Eli shook his head. “I remember when you moved here, Az. I was a kid. You came back to Comtosook, knowing that you could still be arrested for something you didn’t do?”
“I came back because I promised someone I loved that I would.” Az pulled the Band-Aid from the crook of his elbow, where only the tiniest dot indicated the question of his identity. “You ask me, that’s all it takes.”
It turned out that sneaking into a rest home wasn’t very difficult if you happened to be the same age as most of its patrons. He moved through the halls like the ghost he nearly was, squinting at the names on the doors until he found the one he wanted.
Inside, Spencer Pike lay twisted in his sheets, his face as white as the belly of a whale, his IV hooked up to a patient-controlled analgesia pump. His thumb pressed hard on a nurse’s call button, and his breath came in small shallow pants. “I need more morphine!”

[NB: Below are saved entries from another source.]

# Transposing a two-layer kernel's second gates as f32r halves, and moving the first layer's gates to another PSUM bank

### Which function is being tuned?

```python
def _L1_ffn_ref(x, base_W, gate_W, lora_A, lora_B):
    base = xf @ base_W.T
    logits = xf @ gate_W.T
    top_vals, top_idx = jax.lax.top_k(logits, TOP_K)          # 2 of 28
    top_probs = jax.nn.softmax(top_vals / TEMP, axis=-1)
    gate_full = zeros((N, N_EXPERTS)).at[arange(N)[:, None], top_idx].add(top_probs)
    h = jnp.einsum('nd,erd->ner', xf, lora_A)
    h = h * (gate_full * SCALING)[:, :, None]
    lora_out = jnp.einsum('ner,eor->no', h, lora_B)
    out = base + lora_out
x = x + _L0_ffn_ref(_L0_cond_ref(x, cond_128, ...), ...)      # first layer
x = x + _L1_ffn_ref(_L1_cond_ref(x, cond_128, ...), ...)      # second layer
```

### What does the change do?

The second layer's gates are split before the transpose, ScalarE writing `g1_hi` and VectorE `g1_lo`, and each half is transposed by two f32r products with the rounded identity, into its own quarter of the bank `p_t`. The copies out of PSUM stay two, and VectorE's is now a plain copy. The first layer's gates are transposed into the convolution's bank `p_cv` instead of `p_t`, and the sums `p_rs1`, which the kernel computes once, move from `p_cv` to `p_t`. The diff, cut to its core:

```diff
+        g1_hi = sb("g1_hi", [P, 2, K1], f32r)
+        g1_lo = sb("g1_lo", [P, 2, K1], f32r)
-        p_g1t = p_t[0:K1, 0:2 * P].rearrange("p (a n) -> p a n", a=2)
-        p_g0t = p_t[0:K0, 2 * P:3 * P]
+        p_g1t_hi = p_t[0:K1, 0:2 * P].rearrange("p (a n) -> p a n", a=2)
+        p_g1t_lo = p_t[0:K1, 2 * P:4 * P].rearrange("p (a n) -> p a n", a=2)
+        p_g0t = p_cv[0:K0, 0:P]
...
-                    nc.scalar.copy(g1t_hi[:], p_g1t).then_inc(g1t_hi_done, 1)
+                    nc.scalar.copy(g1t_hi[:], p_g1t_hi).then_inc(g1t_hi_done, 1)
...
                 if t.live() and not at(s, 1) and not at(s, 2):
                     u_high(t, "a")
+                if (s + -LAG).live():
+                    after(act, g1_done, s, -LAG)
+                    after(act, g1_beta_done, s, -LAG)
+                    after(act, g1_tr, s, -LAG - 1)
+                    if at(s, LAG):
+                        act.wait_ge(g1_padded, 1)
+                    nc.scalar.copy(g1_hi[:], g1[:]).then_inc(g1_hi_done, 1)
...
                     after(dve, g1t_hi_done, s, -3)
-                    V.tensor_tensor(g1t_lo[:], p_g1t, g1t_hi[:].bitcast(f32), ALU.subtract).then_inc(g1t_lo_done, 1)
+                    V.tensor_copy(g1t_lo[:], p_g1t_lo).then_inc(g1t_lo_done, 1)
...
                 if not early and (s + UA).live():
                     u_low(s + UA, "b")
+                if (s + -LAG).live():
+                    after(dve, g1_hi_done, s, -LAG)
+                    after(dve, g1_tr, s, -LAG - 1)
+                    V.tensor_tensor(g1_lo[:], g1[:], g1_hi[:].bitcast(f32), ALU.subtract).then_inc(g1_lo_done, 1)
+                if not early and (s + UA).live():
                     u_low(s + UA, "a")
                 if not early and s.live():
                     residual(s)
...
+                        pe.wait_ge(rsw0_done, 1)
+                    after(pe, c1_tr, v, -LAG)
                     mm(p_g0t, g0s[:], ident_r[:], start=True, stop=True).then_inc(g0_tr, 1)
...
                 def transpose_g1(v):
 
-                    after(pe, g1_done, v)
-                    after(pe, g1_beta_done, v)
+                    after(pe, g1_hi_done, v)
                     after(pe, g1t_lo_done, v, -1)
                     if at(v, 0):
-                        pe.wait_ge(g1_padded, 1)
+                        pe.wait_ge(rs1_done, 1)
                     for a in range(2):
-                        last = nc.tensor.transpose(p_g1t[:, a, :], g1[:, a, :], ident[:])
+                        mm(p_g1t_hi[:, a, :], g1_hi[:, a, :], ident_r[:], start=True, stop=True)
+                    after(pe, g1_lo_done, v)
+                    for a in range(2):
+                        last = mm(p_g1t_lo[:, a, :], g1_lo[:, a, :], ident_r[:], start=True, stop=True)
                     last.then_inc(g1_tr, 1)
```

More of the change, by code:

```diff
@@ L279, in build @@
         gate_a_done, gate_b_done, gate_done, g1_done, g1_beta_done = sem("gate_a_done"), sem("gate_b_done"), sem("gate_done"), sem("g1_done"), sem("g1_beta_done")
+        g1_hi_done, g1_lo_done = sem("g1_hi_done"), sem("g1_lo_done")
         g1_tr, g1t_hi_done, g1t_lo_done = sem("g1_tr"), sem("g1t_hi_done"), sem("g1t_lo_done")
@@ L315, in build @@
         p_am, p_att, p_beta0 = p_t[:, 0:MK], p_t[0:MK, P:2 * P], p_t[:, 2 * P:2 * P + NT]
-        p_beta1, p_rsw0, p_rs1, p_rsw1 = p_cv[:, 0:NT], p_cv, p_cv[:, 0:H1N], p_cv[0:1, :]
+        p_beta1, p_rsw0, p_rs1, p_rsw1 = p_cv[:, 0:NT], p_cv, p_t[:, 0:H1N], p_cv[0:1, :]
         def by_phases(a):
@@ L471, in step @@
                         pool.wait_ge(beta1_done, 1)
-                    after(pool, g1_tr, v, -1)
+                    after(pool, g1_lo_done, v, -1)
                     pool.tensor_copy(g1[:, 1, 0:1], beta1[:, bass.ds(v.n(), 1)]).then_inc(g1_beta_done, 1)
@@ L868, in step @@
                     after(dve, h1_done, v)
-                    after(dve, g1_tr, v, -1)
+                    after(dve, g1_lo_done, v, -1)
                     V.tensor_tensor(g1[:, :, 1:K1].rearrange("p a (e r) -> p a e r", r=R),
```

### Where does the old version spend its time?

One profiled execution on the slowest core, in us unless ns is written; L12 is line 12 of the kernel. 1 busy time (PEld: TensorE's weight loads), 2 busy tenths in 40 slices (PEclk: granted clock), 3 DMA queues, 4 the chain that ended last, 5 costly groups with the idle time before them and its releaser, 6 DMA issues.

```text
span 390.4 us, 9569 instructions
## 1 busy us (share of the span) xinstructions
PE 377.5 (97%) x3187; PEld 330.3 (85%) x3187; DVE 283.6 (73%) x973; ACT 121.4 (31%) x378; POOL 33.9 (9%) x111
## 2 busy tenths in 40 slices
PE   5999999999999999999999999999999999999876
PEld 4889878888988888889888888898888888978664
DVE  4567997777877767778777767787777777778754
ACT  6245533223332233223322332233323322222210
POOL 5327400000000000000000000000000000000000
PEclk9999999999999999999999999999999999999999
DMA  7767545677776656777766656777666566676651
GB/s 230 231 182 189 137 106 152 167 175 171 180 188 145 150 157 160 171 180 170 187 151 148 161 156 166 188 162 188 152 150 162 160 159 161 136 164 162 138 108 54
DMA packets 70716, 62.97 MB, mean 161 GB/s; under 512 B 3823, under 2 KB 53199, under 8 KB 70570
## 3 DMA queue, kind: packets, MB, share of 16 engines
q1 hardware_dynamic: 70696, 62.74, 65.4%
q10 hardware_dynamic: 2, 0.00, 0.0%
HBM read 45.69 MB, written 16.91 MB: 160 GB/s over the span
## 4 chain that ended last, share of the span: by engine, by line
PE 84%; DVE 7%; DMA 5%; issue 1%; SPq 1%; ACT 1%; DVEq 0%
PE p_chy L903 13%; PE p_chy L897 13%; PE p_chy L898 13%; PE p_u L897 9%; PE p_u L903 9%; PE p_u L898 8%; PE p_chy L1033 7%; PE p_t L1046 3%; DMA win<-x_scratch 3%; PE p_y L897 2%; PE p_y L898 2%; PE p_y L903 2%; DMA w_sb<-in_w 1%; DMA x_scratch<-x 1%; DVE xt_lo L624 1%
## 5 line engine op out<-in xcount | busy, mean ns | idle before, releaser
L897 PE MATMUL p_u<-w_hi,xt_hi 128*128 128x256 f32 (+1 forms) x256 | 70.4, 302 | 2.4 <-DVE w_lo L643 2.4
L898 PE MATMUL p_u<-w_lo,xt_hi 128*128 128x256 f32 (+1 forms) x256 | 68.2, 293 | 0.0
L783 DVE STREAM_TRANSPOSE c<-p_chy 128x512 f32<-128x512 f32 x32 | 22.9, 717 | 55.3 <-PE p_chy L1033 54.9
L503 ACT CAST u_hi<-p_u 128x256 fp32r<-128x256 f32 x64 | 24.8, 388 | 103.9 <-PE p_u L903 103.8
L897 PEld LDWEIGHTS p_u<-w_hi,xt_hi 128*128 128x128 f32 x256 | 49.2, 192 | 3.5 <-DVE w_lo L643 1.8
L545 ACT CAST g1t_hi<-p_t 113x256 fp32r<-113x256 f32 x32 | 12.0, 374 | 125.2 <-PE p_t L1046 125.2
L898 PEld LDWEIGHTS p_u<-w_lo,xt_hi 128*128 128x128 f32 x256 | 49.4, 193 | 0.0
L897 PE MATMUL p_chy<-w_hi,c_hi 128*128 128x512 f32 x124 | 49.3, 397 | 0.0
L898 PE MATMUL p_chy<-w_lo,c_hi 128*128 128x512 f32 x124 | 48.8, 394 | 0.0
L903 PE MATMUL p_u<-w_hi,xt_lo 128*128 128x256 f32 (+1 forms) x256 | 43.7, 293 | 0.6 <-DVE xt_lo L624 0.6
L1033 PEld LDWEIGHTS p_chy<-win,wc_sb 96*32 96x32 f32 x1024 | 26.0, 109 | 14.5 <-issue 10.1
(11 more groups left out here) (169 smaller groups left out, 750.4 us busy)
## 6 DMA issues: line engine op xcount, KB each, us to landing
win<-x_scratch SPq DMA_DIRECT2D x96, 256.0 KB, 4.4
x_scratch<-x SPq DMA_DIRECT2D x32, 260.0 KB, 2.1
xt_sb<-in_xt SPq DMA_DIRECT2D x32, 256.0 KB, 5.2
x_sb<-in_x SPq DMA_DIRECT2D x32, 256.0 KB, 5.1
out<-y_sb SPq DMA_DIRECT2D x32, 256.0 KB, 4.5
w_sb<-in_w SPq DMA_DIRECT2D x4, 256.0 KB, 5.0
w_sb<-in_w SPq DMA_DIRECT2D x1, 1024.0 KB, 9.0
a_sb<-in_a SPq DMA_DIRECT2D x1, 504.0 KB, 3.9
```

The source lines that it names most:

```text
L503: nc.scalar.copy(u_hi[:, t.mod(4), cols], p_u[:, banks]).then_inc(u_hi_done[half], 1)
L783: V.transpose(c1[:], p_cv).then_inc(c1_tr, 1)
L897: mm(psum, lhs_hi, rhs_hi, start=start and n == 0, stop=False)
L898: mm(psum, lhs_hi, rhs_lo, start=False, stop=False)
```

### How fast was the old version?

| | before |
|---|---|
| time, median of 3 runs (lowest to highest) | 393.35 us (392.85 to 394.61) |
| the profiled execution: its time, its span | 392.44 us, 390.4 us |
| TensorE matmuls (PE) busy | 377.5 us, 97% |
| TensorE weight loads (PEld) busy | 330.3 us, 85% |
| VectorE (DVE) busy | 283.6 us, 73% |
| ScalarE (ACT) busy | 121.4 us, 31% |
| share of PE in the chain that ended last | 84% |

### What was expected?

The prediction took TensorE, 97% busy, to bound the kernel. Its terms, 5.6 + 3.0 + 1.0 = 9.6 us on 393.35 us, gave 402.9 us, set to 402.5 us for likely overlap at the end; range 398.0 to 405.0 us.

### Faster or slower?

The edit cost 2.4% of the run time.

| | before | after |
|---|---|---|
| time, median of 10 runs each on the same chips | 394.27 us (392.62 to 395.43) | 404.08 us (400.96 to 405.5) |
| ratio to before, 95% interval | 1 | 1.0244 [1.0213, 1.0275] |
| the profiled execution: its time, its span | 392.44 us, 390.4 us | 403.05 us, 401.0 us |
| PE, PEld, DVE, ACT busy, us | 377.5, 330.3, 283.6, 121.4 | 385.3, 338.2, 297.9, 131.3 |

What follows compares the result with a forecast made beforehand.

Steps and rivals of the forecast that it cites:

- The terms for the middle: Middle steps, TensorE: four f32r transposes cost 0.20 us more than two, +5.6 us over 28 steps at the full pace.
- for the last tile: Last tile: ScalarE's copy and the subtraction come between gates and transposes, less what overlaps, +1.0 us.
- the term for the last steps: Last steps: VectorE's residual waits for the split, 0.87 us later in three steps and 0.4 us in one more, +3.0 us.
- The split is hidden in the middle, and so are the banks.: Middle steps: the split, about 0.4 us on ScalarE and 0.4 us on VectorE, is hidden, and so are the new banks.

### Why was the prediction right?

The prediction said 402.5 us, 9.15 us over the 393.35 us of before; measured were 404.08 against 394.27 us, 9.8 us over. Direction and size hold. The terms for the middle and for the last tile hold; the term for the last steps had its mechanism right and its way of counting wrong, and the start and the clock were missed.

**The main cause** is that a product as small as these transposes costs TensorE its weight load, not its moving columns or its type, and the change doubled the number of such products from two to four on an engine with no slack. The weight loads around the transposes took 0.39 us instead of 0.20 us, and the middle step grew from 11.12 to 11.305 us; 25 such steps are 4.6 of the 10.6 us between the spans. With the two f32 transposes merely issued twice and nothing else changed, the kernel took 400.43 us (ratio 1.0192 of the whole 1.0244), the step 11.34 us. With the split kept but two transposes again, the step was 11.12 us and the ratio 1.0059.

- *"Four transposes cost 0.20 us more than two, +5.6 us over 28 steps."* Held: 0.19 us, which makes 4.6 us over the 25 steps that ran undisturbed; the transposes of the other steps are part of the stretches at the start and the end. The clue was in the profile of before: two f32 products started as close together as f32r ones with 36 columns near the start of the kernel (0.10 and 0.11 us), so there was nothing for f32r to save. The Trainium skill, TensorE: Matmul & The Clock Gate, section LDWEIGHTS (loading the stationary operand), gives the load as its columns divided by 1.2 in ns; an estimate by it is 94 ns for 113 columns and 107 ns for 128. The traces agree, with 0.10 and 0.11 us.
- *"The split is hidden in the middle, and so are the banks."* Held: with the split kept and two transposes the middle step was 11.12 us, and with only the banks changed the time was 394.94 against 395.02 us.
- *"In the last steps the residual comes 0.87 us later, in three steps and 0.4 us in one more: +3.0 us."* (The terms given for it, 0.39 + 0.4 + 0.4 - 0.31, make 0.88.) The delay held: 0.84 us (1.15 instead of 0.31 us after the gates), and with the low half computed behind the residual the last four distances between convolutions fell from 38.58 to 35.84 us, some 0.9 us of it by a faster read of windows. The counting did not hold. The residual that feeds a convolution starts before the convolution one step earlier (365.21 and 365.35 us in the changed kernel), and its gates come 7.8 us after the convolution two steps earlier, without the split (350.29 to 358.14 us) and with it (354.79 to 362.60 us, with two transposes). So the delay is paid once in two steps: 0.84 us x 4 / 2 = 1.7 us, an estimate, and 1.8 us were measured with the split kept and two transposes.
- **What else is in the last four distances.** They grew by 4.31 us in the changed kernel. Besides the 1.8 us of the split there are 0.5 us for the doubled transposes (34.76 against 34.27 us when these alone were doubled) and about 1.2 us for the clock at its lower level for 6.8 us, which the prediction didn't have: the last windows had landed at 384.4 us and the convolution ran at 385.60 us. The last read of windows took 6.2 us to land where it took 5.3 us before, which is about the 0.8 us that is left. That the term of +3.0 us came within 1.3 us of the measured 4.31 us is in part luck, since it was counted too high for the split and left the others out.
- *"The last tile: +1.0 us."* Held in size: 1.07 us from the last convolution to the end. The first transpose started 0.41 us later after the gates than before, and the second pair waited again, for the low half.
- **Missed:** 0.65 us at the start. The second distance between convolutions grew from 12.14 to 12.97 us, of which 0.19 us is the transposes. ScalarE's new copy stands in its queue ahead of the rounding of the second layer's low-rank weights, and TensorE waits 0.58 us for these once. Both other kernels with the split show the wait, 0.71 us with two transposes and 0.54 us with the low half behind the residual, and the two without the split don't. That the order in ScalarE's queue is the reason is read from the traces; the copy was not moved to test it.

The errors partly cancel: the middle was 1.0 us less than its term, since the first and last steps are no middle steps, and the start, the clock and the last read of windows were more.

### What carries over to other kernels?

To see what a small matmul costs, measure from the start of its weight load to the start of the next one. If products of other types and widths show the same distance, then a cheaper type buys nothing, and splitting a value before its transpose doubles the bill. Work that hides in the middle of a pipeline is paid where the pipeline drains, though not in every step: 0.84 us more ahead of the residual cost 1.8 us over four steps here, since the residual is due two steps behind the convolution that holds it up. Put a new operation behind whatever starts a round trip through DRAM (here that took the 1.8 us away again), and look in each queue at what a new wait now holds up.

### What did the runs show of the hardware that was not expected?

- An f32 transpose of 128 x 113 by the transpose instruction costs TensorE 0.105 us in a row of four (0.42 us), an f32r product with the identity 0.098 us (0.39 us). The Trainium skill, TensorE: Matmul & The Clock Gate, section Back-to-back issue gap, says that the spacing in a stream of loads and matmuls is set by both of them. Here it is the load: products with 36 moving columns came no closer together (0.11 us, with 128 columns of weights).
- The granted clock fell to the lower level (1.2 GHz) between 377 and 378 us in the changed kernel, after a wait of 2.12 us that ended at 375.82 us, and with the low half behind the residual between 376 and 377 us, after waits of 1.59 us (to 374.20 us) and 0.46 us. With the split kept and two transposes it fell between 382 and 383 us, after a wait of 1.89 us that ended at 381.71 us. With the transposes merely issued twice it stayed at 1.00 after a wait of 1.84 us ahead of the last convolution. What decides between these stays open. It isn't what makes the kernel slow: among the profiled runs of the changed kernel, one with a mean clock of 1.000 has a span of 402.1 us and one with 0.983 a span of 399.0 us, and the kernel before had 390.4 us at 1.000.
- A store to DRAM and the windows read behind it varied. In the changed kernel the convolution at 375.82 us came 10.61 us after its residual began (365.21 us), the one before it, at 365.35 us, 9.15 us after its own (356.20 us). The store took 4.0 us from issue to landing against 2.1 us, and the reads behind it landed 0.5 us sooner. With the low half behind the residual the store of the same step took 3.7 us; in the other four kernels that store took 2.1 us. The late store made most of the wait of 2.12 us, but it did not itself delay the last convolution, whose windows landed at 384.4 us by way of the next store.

The answer was tinny, distant. “I’m sorry, Mr. Pike. You can’t have any more tonight.”
With a roar of pain, he threw the PCA button down. He lay on his side, his features twisted with agony. Even after the other man slipped out of the shadows, it took a few moments for Pike to focus on his face. And then, there was no sign of recognition. “Who are you?” he gasped.
There was no right way to answer. In his life, he had been so many different people: John Delacour, Gray Wolf, Az Thompson. He had been called an Indian, a Gypsy, a murderer, a miracle. Yet the only identity he had ever wanted was the one that had been denied him—Lily’s husband, Lia’s father.
Maybe Spencer Pike was delirious from the narcotics or the haze of his illness; maybe he saw courage in Az’s eyes and mistook it for understanding. But something made him reach across the six inches of physical space and miles of distance between them to grasp Az’s hand. “Please,” he begged. “Help me.”